Their sting administers the powerful poison ponera toxin . This paralyzes prey or repels attackers. In humans, the sting causes severe pain. The sting is known as the most painful insect bite ever. According to the stab pain index of the US entomologist Justin O. Schmidt , which describes the severity of pain on a scale from 1.0 to 4.0+, the insect is 4.0+. The pain is often described as being burned alive. They subside after about 24 hours - hence the name of the ant. Immediate treatment of the sting with ice water and subsequent intake of Benadryl capsules ( diphenhydramine , an antihistamine) alleviates the pain. The poison does not leave any permanent damage in the tissue.

Way of life

The Paraponera clavata is not aggressive unless it is defending its territory. She is considered to be very capable of learning and can find her way around well. The colonies house only a few thousand individuals and are rather small compared to other ant species. The nests are preferably created in the base area of ​​larger trees, in exceptional cases branch regions are colonized.
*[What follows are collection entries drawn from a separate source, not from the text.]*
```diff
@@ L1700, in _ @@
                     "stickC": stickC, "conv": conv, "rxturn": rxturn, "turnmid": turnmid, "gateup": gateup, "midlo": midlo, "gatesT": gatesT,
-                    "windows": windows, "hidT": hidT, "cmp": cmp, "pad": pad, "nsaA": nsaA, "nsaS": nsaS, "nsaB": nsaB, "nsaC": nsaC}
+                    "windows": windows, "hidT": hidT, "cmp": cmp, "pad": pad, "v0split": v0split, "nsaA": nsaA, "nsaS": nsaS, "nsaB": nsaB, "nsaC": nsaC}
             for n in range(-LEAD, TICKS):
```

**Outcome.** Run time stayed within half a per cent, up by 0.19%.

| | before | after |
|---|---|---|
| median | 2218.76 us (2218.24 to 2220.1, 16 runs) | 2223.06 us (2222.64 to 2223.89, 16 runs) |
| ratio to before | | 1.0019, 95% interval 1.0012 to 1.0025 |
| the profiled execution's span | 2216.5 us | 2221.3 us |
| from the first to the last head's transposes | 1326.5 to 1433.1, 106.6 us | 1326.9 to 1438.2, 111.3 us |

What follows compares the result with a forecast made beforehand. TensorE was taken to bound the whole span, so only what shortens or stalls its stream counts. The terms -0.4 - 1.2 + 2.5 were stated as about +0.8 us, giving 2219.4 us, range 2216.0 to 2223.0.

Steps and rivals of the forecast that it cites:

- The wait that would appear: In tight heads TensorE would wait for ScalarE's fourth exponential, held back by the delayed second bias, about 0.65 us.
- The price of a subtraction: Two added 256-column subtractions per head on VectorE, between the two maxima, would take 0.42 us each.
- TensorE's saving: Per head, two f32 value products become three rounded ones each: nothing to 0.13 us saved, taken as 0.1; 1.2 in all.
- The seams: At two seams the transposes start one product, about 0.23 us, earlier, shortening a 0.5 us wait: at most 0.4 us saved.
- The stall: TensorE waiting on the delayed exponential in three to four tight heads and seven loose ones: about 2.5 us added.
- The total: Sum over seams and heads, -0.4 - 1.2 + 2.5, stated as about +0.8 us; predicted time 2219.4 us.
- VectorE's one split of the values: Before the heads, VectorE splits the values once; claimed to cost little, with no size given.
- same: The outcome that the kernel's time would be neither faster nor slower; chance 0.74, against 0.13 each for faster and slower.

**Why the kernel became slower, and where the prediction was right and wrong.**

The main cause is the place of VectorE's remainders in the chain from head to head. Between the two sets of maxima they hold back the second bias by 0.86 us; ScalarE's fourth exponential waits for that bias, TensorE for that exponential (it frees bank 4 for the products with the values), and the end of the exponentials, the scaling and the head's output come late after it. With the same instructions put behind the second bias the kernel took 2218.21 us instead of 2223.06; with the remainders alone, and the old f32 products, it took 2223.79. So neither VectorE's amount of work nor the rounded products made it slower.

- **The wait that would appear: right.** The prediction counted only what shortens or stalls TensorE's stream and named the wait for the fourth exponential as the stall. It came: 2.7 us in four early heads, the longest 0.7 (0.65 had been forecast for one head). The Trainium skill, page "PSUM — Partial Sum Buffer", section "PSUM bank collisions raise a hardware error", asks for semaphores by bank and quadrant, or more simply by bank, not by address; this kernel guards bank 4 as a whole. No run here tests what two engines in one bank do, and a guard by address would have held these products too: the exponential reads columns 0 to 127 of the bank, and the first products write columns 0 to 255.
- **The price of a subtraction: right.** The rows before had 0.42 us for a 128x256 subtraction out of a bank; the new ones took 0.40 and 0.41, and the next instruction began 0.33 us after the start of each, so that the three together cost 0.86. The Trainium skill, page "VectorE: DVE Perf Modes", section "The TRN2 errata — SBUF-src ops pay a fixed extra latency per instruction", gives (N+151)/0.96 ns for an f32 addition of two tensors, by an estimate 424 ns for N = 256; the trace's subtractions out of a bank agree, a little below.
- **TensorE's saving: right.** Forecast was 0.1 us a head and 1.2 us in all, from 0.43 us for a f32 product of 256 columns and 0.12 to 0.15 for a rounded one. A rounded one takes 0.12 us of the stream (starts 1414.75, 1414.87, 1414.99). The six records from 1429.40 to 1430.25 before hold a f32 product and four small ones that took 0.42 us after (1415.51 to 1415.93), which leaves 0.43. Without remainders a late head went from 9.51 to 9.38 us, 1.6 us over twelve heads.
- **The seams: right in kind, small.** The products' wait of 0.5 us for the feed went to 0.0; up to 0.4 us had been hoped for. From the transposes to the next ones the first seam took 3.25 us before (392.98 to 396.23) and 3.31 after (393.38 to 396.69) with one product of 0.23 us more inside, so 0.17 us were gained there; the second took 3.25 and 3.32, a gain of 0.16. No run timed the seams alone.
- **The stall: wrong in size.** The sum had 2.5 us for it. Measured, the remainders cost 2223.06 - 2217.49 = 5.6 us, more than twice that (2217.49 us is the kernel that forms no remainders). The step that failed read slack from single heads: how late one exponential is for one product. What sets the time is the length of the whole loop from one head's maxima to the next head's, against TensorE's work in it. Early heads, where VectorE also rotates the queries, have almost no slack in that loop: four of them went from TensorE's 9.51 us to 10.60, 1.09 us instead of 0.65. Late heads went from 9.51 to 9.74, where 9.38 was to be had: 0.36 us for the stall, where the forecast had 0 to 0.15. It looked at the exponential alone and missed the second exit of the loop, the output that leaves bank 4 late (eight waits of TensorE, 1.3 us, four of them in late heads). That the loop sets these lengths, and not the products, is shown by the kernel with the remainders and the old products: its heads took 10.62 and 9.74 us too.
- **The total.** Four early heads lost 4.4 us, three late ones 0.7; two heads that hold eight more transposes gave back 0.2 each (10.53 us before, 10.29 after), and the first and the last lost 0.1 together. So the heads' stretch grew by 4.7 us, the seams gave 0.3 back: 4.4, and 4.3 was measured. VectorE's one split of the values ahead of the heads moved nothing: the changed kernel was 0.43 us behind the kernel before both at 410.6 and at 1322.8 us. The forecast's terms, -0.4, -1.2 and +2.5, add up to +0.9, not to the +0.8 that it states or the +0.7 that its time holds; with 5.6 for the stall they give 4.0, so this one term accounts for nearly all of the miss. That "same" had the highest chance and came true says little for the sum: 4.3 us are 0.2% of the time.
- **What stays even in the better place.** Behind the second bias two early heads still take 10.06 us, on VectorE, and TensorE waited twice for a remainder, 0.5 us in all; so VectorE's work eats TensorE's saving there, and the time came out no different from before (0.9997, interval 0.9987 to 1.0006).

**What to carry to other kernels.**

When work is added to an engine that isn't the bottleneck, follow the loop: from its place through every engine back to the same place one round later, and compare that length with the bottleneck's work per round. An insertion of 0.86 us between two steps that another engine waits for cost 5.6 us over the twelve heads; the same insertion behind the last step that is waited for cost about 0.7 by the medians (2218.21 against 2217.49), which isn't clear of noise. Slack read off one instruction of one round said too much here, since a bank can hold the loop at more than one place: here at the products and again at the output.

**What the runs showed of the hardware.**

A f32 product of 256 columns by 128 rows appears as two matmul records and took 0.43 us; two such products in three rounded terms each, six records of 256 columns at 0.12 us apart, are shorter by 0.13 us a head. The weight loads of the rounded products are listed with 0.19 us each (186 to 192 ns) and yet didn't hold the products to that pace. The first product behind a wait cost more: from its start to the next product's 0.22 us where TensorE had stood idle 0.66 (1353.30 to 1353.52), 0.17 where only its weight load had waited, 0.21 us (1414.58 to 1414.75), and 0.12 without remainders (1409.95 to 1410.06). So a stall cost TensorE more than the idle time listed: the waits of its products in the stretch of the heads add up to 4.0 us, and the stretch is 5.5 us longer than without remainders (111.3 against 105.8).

Their diet consists of insects and parts of plants.

distribution

The species lives in equatorial America, north to Nicaragua , south to Bolivia . The altitude distribution extends to around 750 meters above sea level, in some cases even higher; the highest known find is located at a little over 1500 meters in the La Amistad National Park in Costa Rica. It is more common in Central America on the Atlantic side, but not entirely absent in suitable habitats on the Pacific side. The species is largely restricted to the classic lowland rainforest; only individual finds are available from other habitats such as the Brazilian tree savannah ( Cerrado ). Occurrences are tied to areas with very high, evenly distributed annual precipitation.

Parasitoid

The humpback fly Apocephalus paraponerae (a two-winged fly ) can recognize injured Paraponera clavata workers by the smell of escaping hemolymph and can approach them and lay eggs on them. This is a specific parasitoid , other species of ants are rarely attacked.

Systematics

Paraponera clavata is the only recent representative of the subfamily Paraponerinae. Besides her, only the fossil species Paraponera dieteri is known.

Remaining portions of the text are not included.